Task> Only the number is wanted: state how many lines of the data below contain the word "DMAs".

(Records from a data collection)

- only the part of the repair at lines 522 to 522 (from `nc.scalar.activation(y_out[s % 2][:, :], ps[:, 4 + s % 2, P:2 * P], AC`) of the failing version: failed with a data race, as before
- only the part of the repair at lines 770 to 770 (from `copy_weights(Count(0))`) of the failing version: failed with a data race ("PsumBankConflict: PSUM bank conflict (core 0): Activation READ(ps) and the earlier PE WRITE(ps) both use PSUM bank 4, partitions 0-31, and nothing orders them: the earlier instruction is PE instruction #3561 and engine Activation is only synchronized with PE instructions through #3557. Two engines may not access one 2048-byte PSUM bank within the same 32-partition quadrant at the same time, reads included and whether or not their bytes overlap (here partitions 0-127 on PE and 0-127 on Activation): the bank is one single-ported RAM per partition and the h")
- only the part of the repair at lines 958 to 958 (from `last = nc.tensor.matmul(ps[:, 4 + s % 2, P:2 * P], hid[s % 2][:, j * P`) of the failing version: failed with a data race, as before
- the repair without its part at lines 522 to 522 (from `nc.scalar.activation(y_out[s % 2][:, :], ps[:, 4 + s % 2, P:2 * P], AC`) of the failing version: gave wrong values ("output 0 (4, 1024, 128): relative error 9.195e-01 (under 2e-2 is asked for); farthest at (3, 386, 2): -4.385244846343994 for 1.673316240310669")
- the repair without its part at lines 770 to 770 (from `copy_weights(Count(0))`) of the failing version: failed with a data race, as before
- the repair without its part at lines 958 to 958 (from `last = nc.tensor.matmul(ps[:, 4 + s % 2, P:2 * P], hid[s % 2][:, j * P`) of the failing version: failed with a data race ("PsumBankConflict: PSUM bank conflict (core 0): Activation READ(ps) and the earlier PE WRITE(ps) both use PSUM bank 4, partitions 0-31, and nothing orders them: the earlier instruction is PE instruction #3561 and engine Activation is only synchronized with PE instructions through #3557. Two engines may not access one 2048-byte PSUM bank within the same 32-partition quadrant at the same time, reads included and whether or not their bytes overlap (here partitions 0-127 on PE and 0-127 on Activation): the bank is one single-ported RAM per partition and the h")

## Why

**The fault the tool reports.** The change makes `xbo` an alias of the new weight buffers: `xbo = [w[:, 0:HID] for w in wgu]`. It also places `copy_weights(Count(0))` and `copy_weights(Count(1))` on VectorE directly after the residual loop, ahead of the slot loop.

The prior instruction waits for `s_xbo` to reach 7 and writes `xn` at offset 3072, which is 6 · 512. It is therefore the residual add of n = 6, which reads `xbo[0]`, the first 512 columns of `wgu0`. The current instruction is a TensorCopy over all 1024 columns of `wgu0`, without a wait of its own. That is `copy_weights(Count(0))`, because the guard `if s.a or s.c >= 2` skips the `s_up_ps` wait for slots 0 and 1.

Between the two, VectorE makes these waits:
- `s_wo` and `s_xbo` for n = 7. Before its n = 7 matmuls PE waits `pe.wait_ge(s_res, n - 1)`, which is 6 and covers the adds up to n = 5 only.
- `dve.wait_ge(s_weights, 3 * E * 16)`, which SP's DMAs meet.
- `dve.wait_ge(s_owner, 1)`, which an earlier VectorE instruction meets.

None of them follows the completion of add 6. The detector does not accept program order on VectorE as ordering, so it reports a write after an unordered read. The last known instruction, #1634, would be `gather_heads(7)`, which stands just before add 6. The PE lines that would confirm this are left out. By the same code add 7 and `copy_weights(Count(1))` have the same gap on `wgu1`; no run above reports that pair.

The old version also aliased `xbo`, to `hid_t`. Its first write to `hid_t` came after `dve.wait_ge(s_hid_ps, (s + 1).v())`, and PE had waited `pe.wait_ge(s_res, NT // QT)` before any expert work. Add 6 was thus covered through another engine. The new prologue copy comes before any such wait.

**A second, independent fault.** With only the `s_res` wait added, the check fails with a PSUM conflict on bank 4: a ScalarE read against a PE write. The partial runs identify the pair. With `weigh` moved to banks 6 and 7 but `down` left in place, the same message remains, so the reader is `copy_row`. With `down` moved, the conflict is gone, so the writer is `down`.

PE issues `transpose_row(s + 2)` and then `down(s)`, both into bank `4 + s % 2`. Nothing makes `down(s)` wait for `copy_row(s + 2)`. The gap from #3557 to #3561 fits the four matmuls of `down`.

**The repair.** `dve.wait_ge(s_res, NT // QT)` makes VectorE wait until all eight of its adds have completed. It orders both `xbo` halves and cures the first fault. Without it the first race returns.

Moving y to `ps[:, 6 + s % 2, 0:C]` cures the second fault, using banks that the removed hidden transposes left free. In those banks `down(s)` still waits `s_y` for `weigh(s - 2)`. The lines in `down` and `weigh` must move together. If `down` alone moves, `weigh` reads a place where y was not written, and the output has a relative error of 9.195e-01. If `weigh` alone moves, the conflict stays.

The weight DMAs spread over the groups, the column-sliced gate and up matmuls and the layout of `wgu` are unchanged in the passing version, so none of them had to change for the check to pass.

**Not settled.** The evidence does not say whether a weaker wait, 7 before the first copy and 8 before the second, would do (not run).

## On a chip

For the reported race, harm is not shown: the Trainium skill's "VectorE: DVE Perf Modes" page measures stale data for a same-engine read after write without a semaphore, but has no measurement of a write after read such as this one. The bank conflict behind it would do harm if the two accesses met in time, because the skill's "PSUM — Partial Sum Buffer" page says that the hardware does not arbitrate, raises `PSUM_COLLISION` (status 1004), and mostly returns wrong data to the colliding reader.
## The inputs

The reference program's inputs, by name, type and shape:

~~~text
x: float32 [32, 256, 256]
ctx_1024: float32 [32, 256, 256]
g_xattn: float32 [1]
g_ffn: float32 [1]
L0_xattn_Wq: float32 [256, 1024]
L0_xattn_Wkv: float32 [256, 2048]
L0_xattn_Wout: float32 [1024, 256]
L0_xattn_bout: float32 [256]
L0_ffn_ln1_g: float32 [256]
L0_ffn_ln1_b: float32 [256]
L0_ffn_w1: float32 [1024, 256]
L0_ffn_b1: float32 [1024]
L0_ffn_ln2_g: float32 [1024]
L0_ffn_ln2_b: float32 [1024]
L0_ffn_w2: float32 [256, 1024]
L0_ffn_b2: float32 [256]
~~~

Answer> 2